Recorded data
◇ ◇ ◇ ◇ ◇

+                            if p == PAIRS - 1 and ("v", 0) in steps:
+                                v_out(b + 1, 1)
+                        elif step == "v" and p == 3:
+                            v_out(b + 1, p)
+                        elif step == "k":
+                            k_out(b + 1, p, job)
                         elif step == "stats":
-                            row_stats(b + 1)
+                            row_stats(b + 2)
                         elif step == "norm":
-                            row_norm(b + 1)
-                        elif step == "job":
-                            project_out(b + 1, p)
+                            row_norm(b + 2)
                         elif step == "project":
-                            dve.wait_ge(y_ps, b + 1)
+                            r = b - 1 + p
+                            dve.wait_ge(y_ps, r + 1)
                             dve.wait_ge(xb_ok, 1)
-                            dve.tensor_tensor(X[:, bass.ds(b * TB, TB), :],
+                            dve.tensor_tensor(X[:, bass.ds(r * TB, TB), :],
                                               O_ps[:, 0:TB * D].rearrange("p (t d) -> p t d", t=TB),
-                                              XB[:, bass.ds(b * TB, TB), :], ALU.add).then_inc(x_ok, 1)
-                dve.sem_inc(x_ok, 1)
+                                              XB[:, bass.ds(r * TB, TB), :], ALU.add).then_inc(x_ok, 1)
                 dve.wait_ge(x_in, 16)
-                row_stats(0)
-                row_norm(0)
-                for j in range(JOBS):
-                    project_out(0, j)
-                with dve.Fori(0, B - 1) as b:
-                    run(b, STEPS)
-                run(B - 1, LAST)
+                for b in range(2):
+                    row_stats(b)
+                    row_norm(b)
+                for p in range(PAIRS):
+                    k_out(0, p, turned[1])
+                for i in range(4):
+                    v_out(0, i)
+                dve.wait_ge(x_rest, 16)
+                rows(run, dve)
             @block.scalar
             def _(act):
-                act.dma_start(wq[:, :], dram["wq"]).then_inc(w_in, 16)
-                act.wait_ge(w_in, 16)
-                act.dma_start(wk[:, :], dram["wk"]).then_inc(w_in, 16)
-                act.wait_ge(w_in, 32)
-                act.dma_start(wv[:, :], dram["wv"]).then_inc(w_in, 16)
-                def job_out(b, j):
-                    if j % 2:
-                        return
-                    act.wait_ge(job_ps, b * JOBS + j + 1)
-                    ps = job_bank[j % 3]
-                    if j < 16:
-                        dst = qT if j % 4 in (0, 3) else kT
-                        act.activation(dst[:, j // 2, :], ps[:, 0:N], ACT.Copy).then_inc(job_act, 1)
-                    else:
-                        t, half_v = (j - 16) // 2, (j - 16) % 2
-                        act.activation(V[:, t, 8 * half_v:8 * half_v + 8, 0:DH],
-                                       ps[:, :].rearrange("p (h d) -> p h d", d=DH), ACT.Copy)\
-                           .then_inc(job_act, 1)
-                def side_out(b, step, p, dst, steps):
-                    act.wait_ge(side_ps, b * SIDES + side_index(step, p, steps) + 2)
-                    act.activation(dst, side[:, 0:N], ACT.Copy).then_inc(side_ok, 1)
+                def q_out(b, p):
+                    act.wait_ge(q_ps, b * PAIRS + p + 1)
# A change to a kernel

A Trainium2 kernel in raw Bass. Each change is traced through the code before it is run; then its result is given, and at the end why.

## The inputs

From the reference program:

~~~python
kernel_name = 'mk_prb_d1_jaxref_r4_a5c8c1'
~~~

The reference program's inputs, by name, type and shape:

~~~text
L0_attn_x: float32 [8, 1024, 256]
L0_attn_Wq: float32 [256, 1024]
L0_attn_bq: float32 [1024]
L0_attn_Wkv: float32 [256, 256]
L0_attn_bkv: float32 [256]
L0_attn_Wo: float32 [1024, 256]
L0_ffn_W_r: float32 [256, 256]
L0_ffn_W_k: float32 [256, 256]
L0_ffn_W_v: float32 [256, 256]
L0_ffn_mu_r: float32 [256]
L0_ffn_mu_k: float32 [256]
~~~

◇ ◇ ◇ ◇ ◇

▶ **What to work on**:
Each line above should be copied exactly, with no line missing.

▶ **Output for this task**:
+                            if p == PAIRS - 1 and ("v", 0) in steps:
+                                v_out(b + 1, 1)
+                        elif step == "v" and p == 3:
+                            v_out(b + 1, p)
+                        elif step == "k":
+                            k_out(b + 1, p, job)
                         elif step == "stats":
-                            row_stats(b + 1)
+                            row_stats(b + 2)
                         elif step == "norm":
-                            row_norm(b + 1)
-                        elif step == "job":
-                            project_out(b + 1, p)
+                            row_norm(b + 2)
                         elif step == "project":
-                            dve.wait_ge(y_ps, b + 1)
+                            r = b - 1 + p
+                            dve.wait_ge(y_ps, r + 1)
                             dve.wait_ge(xb_ok, 1)
-                            dve.tensor_tensor(X[:, bass.ds(b * TB, TB), :],
+                            dve.tensor_tensor(X[:, bass.ds(r * TB, TB), :],
                                               O_ps[:, 0:TB * D].rearrange("p (t d) -> p t d", t=TB),
-                                              XB[:, bass.ds(b * TB, TB), :], ALU.add).then_inc(x_ok, 1)
-                dve.sem_inc(x_ok, 1)
+                                              XB[:, bass.ds(r * TB, TB), :], ALU.add).then_inc(x_ok, 1)
                 dve.wait_ge(x_in, 16)
-                row_stats(0)
-                row_norm(0)
-                for j in range(JOBS):
-                    project_out(0, j)
-                with dve.Fori(0, B - 1) as b:
-                    run(b, STEPS)
-                run(B - 1, LAST)
+                for b in range(2):
+                    row_stats(b)
+                    row_norm(b)
+                for p in range(PAIRS):
+                    k_out(0, p, turned[1])
+                for i in range(4):
+                    v_out(0, i)
+                dve.wait_ge(x_rest, 16)
+                rows(run, dve)
             @block.scalar
             def _(act):
-                act.dma_start(wq[:, :], dram["wq"]).then_inc(w_in, 16)
-                act.wait_ge(w_in, 16)
-                act.dma_start(wk[:, :], dram["wk"]).then_inc(w_in, 16)
-                act.wait_ge(w_in, 32)
-                act.dma_start(wv[:, :], dram["wv"]).then_inc(w_in, 16)
-                def job_out(b, j):
-                    if j % 2:
-                        return
-                    act.wait_ge(job_ps, b * JOBS + j + 1)
-                    ps = job_bank[j % 3]
-                    if j < 16:
-                        dst = qT if j % 4 in (0, 3) else kT
-                        act.activation(dst[:, j // 2, :], ps[:, 0:N], ACT.Copy).then_inc(job_act, 1)
-                    else:
-                        t, half_v = (j - 16) // 2, (j - 16) % 2
-                        act.activation(V[:, t, 8 * half_v:8 * half_v + 8, 0:DH],
-                                       ps[:, :].rearrange("p (h d) -> p h d", d=DH), ACT.Copy)\
-                           .then_inc(job_act, 1)
-                def side_out(b, step, p, dst, steps):
-                    act.wait_ge(side_ps, b * SIDES + side_index(step, p, steps) + 2)
-                    act.activation(dst, side[:, 0:N], ACT.Copy).then_inc(side_ok, 1)
+                def q_out(b, p):
+                    act.wait_ge(q_ps, b * PAIRS + p + 1)
# A change to a kernel

A Trainium2 kernel in raw Bass. Each change is traced through the code before it is run; then its result is given, and at the end why.

## The inputs

From the reference program:

~~~python
kernel_name = 'mk_prb_d1_jaxref_r4_a5c8c1'
~~~

The reference program's inputs, by name, type and shape:

~~~text
L0_attn_x: float32 [8, 1024, 256]
L0_attn_Wq: float32 [256, 1024]
L0_attn_bq: float32 [1024]
L0_attn_Wkv: float32 [256, 256]
L0_attn_bkv: float32 [256]
L0_attn_Wo: float32 [1024, 256]
L0_ffn_W_r: float32 [256, 256]
L0_ffn_W_k: float32 [256, 256]
L0_ffn_W_v: float32 [256, 256]
L0_ffn_mu_r: float32 [256]
L0_ffn_mu_k: float32 [256]
~~~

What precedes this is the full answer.